Set out the records again, keeping every word as it is.

Dataset items
----------------

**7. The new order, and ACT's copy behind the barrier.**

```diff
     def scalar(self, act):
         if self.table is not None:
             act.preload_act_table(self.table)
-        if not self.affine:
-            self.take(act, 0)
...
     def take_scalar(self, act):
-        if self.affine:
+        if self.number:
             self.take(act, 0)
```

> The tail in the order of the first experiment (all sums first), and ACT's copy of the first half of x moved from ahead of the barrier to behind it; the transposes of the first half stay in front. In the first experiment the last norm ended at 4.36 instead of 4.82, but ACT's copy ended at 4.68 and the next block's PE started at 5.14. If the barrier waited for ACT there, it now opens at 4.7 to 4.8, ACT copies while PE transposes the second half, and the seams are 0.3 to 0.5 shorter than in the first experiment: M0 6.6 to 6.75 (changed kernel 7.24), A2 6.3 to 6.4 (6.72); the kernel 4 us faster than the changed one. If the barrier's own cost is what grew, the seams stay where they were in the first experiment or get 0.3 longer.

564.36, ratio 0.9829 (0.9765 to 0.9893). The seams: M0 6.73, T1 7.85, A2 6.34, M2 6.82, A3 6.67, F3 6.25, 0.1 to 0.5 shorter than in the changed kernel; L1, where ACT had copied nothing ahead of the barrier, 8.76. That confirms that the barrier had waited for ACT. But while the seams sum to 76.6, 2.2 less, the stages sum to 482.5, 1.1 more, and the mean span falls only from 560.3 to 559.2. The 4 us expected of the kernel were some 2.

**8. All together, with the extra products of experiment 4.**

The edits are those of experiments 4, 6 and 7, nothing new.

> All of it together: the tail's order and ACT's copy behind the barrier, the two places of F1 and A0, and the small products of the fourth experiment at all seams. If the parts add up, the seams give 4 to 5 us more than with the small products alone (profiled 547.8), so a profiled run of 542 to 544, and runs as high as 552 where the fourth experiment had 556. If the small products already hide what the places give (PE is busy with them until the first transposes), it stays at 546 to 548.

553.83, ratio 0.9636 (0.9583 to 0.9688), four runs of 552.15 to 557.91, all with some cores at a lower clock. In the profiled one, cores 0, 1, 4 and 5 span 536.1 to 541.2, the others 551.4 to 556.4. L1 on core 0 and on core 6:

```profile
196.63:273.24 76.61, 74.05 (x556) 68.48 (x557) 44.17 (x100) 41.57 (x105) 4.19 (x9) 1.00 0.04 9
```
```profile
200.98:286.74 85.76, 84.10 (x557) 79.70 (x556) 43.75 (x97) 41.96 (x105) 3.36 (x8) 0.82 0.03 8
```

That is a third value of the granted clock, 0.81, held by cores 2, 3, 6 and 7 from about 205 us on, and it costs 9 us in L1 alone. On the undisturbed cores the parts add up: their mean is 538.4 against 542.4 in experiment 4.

----------------

→ **Result**
**7. The new order, and ACT's copy behind the barrier.**

```diff
     def scalar(self, act):
         if self.table is not None:
             act.preload_act_table(self.table)
-        if not self.affine:
-            self.take(act, 0)
...
     def take_scalar(self, act):
-        if self.affine:
+        if self.number:
             self.take(act, 0)
```

> The tail in the order of the first experiment (all sums first), and ACT's copy of the first half of x moved from ahead of the barrier to behind it; the transposes of the first half stay in front. In the first experiment the last norm ended at 4.36 instead of 4.82, but ACT's copy ended at 4.68 and the next block's PE started at 5.14. If the barrier waited for ACT there, it now opens at 4.7 to 4.8, ACT copies while PE transposes the second half, and the seams are 0.3 to 0.5 shorter than in the first experiment: M0 6.6 to 6.75 (changed kernel 7.24), A2 6.3 to 6.4 (6.72); the kernel 4 us faster than the changed one. If the barrier's own cost is what grew, the seams stay where they were in the first experiment or get 0.3 longer.

564.36, ratio 0.9829 (0.9765 to 0.9893). The seams: M0 6.73, T1 7.85, A2 6.34, M2 6.82, A3 6.67, F3 6.25, 0.1 to 0.5 shorter than in the changed kernel; L1, where ACT had copied nothing ahead of the barrier, 8.76. That confirms that the barrier had waited for ACT. But while the seams sum to 76.6, 2.2 less, the stages sum to 482.5, 1.1 more, and the mean span falls only from 560.3 to 559.2. The 4 us expected of the kernel were some 2.

**8. All together, with the extra products of experiment 4.**

The edits are those of experiments 4, 6 and 7, nothing new.

> All of it together: the tail's order and ACT's copy behind the barrier, the two places of F1 and A0, and the small products of the fourth experiment at all seams. If the parts add up, the seams give 4 to 5 us more than with the small products alone (profiled 547.8), so a profiled run of 542 to 544, and runs as high as 552 where the fourth experiment had 556. If the small products already hide what the places give (PE is busy with them until the first transposes), it stays at 546 to 548.

553.83, ratio 0.9636 (0.9583 to 0.9688), four runs of 552.15 to 557.91, all with some cores at a lower clock. In the profiled one, cores 0, 1, 4 and 5 span 536.1 to 541.2, the others 551.4 to 556.4. L1 on core 0 and on core 6:

```profile
196.63:273.24 76.61, 74.05 (x556) 68.48 (x557) 44.17 (x100) 41.57 (x105) 4.19 (x9) 1.00 0.04 9
```
```profile
200.98:286.74 85.76, 84.10 (x557) 79.70 (x556) 43.75 (x97) 41.96 (x105) 3.36 (x8) 0.82 0.03 8
```

That is a third value of the granted clock, 0.81, held by cores 2, 3, 6 and 7 from about 205 us on, and it costs 9 us in L1 alone. On the undisturbed cores the parts add up: their mean is 538.4 against 542.4 in experiment 4.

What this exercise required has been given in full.